The remainder of the plot is best left untold; it’s what Wendell Harris does with the plot that is truly entertaining. Through superb screenwriting and editing techniques taken right out of art school, Harris portrays the dangers of attempts by African-Americans to achieve the white American bourgeois dream, with the story of Douglas Street as a backdrop.

As Street, Harris takes on each of the identities imposed on him by his white counterpart, but in the interim slowly loses himself and his relationship with his wife. In one scene, he begins playing the role of the enraged intellectual and wildly insults a drunk white man who has asked him to pimp his wife. He scolds the man for improperly using the word “f**k” and teaches him all the appropriate definitions and articulations of the word as if by rote, all the while endangering the safety of his wife. The scene ends with Street getting beat up, but Harris has made his point by that time — the drunk came to insult a black man he perceived to be his superior, and Street, as the black-icon objectified, becomes what he believes is the only appearance that the drunk is capable of dealing with. Despite Street’s fondness for Bauhaus tee-shirts and Cocteau movies, he is anything but intellectual.

Harris further enhances his theme by visually undercutting some of the narrative portions of the film with strikingly simple visual images that occur in repeated groupings. In addition, Harris uses his astonishingly resonant and rich voice for a sparse and disjointed narration by the main character.
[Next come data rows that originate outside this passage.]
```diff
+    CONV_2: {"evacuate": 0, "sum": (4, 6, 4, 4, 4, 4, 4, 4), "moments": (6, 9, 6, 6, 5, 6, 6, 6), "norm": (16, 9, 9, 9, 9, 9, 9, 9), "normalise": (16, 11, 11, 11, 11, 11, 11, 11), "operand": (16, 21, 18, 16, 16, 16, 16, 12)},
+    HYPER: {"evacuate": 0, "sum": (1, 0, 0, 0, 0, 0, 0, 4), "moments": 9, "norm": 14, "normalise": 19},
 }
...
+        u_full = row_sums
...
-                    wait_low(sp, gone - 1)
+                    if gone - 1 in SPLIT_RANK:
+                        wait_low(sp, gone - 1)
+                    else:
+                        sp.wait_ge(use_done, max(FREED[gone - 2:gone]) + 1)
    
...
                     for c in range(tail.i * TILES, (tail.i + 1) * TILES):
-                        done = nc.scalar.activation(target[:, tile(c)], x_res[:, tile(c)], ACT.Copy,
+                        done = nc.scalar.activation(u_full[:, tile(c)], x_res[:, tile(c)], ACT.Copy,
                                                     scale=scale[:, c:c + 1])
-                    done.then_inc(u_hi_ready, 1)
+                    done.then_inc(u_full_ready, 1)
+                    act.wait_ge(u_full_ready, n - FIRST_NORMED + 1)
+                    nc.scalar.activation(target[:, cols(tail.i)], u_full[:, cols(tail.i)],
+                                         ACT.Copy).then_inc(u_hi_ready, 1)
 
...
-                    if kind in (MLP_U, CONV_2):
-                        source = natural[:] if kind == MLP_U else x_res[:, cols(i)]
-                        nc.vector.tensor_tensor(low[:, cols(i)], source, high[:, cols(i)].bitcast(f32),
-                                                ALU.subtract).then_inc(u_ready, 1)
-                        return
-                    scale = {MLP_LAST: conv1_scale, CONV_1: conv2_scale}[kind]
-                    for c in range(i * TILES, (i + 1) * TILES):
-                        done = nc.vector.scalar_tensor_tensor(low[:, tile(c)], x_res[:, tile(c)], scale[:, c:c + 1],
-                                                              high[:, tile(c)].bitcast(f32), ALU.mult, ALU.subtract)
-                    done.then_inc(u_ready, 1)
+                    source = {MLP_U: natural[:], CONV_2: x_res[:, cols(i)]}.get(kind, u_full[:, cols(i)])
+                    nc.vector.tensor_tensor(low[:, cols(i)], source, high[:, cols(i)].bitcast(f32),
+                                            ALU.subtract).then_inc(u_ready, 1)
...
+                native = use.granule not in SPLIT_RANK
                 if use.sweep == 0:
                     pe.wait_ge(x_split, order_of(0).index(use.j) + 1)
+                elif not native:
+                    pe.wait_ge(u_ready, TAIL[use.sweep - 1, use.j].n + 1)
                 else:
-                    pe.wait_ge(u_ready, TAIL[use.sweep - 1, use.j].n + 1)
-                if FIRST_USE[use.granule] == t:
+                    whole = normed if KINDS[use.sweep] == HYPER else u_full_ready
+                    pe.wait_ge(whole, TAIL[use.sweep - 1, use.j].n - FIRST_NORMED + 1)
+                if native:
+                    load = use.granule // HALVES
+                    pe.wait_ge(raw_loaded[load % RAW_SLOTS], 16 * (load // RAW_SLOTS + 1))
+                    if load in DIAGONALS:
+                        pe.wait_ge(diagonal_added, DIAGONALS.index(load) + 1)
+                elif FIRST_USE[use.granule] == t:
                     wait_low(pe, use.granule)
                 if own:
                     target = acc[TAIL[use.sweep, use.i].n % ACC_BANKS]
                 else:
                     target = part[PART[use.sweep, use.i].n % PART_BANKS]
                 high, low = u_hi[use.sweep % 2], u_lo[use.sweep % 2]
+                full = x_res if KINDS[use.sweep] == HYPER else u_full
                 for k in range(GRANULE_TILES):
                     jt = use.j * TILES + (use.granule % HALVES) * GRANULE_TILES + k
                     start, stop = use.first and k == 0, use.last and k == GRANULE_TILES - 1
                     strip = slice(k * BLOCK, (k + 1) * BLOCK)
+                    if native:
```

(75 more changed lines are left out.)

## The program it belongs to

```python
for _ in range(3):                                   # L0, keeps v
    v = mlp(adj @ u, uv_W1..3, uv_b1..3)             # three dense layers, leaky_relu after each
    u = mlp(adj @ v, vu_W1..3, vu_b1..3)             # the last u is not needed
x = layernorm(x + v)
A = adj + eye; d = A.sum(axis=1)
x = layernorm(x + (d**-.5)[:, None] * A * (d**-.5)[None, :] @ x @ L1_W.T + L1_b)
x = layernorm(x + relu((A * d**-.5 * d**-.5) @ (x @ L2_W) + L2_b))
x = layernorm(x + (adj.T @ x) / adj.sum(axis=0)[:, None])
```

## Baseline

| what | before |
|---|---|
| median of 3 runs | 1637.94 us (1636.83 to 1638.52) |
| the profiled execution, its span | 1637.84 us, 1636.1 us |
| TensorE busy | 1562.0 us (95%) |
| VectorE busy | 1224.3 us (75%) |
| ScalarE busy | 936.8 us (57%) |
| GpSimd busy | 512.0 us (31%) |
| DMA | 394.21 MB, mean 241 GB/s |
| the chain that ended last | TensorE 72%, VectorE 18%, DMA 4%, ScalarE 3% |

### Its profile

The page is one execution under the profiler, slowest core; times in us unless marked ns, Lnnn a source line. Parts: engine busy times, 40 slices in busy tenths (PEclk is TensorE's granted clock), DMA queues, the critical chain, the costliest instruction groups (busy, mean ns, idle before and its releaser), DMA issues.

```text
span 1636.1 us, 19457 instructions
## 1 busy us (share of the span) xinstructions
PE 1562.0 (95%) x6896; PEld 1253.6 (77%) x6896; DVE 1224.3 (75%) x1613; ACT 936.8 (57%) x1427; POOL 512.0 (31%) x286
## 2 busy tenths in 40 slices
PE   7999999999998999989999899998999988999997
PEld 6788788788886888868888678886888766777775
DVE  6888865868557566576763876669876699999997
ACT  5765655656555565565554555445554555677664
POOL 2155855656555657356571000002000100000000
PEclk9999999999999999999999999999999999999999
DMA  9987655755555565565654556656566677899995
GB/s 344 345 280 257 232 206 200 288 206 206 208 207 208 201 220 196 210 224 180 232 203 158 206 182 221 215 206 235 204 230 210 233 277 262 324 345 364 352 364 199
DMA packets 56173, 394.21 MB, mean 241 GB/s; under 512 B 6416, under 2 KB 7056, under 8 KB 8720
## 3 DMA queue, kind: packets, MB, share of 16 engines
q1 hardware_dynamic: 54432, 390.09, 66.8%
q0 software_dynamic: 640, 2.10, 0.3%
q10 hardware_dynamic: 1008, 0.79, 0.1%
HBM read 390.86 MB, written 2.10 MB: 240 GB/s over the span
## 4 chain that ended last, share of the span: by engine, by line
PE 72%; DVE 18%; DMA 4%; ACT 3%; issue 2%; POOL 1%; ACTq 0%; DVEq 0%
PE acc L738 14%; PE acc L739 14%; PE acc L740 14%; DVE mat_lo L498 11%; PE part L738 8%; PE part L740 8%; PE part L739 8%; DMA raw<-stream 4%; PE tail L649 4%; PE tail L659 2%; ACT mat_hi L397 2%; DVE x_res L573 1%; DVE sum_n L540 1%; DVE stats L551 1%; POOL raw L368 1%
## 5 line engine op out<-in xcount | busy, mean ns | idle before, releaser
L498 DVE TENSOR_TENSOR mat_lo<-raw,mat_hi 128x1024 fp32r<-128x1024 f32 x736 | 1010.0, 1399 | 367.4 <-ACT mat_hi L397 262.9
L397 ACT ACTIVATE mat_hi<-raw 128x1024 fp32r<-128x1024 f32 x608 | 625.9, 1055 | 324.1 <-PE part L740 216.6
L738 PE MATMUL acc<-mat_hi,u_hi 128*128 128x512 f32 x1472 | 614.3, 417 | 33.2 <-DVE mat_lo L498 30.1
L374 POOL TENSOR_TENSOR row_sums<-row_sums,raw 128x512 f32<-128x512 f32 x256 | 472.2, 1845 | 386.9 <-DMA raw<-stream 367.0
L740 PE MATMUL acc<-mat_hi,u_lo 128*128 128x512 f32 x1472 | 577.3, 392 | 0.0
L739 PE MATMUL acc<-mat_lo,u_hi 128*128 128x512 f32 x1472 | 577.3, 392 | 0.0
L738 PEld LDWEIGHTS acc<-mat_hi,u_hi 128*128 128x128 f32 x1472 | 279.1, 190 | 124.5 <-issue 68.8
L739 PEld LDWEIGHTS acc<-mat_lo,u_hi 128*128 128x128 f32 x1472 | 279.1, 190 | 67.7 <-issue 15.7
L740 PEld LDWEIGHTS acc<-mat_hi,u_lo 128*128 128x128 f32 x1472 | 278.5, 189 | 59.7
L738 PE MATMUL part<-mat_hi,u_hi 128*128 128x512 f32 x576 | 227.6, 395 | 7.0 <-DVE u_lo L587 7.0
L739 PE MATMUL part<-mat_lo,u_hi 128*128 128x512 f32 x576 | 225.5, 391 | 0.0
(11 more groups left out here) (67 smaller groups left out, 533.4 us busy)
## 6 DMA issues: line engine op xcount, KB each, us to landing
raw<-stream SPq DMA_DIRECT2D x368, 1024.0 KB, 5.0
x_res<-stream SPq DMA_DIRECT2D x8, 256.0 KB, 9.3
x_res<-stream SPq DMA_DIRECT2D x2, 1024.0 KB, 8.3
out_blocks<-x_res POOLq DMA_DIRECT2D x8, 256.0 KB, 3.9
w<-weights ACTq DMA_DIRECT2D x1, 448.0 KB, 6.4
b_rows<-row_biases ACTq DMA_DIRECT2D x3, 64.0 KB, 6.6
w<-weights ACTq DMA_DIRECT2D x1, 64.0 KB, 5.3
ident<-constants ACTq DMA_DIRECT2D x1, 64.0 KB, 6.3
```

While these filmmaking techniques are unorthodox by Hollywood feature film standards, they add to the richness of the film and will probably earn Harris some recognition as “the next Spike Lee.” But Harris’ debut is stronger by far than his contemporary’s, in that Harris never tries to psychologize Street (as Lee did with Nola in She’s Gotta Have It), and in fact, pokes fun at anyone who may attempt to do so through two scenes at the beginning and end of the film. (But I’ll save these for those of you who are brave enough to spend the $6.50.)

I suppose that the best way to describe this film is as good, but not perfect, because of a tendency to drag on a little at the three-quarter mark. It is a brilliant debut by a young filmmaker and deserves all the praise Wendell Harris’ head can handle. I only hope his next work will be this interesting.